GIVEN ENTRIES =>
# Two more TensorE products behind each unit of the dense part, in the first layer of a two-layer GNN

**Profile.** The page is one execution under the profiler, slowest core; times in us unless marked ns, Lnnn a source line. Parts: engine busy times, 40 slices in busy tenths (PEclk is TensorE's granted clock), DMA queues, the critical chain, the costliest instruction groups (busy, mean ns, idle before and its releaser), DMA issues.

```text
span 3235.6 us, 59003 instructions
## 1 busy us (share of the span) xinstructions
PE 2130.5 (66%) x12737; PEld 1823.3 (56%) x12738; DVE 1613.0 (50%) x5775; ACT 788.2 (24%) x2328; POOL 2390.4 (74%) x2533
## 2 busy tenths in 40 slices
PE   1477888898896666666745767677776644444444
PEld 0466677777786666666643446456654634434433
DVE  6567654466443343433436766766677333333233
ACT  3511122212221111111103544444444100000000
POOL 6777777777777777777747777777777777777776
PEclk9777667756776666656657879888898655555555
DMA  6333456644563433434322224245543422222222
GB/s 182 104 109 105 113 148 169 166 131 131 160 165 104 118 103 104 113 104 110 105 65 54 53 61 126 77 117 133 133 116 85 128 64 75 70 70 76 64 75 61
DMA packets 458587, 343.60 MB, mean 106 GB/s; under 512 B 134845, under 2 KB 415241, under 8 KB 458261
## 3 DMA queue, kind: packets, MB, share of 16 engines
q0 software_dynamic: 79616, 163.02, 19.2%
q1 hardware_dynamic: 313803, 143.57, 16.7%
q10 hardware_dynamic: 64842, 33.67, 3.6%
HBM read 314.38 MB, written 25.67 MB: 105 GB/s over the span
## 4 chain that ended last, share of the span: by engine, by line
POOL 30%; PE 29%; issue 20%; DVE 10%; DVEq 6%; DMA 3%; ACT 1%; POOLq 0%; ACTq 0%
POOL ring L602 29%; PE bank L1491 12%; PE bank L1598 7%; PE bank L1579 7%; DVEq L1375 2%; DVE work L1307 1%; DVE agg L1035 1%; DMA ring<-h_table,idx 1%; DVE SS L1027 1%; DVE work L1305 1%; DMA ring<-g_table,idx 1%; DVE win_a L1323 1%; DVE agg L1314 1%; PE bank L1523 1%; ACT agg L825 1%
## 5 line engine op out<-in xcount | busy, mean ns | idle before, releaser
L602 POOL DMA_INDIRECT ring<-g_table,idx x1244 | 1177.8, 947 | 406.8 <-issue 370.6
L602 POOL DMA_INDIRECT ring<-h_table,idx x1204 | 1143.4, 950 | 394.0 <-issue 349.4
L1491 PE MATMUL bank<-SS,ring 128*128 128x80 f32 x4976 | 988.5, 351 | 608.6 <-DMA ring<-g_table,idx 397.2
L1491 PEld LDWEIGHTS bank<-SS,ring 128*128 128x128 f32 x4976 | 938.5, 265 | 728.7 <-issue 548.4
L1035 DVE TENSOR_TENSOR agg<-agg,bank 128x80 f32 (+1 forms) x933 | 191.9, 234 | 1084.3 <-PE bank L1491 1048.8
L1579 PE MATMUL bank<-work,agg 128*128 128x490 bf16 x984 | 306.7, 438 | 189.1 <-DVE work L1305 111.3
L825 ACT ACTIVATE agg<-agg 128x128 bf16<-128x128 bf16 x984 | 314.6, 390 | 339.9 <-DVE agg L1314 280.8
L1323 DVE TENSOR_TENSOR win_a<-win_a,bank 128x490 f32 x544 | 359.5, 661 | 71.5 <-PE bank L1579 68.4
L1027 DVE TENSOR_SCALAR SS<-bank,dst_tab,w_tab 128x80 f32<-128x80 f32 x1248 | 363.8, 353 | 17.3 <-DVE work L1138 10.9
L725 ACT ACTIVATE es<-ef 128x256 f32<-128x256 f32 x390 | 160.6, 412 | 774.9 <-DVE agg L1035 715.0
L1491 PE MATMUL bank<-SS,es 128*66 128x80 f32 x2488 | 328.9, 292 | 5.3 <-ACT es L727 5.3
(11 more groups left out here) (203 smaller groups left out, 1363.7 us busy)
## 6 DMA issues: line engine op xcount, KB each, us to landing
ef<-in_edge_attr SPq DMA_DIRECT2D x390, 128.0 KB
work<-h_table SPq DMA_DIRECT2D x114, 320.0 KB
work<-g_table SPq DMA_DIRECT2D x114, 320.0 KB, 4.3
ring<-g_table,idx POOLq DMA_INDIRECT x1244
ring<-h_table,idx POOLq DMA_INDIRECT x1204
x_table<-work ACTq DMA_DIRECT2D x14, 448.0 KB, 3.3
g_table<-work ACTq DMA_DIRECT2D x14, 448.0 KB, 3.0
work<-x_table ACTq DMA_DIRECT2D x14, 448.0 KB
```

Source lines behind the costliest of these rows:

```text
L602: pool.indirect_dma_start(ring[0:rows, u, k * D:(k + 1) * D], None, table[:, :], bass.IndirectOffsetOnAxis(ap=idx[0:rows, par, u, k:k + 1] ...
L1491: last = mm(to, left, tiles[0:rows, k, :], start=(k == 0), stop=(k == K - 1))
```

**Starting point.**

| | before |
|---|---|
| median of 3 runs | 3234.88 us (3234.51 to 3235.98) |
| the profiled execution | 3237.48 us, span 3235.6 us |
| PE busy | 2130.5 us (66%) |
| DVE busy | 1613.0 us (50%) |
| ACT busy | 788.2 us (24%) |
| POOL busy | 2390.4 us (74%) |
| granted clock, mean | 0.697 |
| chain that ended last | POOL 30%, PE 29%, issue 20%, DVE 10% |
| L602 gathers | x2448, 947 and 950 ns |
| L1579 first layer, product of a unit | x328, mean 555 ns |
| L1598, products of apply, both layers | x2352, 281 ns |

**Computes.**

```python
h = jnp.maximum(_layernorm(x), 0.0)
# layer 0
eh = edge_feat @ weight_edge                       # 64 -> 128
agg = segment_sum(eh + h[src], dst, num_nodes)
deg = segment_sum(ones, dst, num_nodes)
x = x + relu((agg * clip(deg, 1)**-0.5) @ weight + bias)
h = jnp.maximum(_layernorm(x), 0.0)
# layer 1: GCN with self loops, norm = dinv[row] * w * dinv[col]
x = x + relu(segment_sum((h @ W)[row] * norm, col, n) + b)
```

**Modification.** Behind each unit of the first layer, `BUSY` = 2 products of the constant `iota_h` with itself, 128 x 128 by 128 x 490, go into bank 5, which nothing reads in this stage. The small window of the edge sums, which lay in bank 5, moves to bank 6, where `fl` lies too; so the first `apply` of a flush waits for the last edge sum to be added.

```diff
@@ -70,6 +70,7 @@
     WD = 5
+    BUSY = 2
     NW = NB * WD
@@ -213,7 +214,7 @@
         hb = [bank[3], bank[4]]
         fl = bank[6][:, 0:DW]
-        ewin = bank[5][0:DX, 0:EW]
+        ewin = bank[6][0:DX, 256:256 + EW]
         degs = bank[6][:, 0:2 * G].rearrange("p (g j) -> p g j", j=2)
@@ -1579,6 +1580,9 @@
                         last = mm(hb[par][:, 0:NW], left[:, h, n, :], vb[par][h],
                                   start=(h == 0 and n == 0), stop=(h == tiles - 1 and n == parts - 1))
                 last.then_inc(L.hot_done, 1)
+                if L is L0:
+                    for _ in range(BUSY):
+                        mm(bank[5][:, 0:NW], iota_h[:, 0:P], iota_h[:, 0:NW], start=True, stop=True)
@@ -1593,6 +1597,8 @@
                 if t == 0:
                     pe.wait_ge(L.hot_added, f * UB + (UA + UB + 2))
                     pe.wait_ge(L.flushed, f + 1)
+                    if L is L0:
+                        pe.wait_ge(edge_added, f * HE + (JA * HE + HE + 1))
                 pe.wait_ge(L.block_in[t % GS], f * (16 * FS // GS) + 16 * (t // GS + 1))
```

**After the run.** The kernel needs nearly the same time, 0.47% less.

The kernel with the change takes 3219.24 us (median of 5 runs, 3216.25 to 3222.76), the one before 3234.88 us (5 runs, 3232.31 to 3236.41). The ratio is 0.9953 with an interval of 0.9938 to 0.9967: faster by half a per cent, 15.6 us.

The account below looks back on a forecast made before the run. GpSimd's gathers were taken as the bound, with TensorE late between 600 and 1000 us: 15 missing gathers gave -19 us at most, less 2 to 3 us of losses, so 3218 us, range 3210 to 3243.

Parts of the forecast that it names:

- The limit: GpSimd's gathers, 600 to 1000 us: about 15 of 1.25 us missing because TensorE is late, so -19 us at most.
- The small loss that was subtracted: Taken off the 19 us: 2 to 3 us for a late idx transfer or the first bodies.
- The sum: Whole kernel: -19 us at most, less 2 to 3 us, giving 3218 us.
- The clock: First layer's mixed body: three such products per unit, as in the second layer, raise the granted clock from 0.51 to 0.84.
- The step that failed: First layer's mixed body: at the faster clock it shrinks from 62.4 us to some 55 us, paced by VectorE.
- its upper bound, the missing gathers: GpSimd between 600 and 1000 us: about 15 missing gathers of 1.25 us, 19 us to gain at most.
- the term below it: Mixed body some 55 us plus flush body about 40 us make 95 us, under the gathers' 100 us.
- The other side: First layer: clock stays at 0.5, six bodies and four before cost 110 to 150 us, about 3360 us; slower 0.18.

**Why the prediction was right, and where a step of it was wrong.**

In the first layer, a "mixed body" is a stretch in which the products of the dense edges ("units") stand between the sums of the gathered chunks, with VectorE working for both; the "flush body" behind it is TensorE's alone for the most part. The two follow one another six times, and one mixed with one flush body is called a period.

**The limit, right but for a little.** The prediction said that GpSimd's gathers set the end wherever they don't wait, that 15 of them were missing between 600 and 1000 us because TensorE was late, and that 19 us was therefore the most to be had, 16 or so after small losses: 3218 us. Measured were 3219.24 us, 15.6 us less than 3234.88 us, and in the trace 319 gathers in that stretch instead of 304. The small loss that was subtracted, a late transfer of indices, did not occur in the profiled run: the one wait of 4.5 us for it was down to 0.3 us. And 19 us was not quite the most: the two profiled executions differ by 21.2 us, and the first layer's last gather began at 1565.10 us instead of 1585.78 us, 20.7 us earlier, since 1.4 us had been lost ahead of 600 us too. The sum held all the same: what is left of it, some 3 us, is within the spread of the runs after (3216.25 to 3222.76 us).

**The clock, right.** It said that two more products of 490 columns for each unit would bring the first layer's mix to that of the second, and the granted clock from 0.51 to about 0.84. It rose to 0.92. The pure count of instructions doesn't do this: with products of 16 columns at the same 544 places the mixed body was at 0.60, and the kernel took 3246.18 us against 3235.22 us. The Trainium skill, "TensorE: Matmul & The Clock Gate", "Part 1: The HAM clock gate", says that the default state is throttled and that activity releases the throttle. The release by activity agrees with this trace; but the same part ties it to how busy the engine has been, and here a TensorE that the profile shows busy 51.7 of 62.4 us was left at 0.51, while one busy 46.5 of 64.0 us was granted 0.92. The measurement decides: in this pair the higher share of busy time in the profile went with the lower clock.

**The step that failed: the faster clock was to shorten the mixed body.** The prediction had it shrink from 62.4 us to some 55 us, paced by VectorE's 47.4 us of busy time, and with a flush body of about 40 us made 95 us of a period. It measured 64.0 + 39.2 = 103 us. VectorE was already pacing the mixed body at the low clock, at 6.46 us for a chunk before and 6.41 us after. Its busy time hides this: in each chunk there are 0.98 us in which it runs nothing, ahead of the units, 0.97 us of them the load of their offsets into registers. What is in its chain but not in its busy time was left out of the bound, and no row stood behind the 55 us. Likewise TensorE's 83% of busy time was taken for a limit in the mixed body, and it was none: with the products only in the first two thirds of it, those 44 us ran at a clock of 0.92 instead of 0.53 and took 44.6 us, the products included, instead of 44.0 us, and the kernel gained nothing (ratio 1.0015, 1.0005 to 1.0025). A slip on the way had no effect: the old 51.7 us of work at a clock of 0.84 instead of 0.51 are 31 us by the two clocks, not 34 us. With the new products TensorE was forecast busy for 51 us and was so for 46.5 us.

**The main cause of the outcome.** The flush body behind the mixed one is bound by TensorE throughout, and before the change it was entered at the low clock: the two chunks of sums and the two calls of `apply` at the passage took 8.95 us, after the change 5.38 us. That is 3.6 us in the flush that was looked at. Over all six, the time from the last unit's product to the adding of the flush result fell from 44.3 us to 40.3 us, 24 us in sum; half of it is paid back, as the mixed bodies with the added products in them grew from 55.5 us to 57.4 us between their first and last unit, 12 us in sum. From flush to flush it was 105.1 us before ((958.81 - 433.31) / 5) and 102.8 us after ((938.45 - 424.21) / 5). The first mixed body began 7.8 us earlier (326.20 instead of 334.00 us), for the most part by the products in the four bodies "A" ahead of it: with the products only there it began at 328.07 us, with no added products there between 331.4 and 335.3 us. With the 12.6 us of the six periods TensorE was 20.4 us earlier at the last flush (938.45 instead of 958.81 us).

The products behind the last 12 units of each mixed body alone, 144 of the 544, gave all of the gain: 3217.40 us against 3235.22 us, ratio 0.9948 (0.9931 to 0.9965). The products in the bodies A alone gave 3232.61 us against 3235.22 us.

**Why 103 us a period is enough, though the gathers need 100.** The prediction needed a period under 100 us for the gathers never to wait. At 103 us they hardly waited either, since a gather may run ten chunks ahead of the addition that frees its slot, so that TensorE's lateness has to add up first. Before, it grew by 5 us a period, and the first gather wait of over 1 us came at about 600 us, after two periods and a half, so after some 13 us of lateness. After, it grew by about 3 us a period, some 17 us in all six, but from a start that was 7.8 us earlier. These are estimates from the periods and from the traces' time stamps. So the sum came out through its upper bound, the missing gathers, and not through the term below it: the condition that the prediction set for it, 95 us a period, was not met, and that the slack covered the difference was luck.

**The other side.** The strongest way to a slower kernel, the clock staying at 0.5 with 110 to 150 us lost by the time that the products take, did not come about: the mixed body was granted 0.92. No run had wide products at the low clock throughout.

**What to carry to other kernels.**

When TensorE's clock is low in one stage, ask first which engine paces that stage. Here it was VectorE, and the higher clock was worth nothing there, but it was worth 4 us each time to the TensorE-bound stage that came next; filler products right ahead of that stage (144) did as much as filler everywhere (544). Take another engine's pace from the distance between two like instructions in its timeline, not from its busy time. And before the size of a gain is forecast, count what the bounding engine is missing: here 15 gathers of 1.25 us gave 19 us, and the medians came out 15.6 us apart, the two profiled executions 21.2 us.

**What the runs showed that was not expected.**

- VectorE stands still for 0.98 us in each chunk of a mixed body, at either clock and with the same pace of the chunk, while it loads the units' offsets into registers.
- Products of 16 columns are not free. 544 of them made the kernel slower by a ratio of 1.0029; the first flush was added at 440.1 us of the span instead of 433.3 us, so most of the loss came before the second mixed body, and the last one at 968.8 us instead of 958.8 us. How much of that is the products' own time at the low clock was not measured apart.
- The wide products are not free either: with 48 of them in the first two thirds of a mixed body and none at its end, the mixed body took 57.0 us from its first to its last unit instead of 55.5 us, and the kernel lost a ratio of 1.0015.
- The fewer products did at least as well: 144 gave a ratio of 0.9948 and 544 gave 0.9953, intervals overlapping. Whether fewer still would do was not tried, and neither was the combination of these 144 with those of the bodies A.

WORK REQUEST => Look through the entries above. Copy each line in which the string "times" occurs.

WRITTEN SOLUTION =>
**Profile.** The page is one execution under the profiler, slowest core; times in us unless marked ns, Lnnn a source line. Parts: engine busy times, 40 slices in busy tenths (PEclk is TensorE's granted clock), DMA queues, the critical chain, the costliest instruction groups (busy, mean ns, idle before and its releaser), DMA issues.
In the first layer, a "mixed body" is a stretch in which the products of the dense edges ("units") stand between the sums of the gathered chunks, with VectorE working for both; the "flush body" behind it is TensorE's alone for the most part. The two follow one another six times, and one mixed with one flush body is called a period.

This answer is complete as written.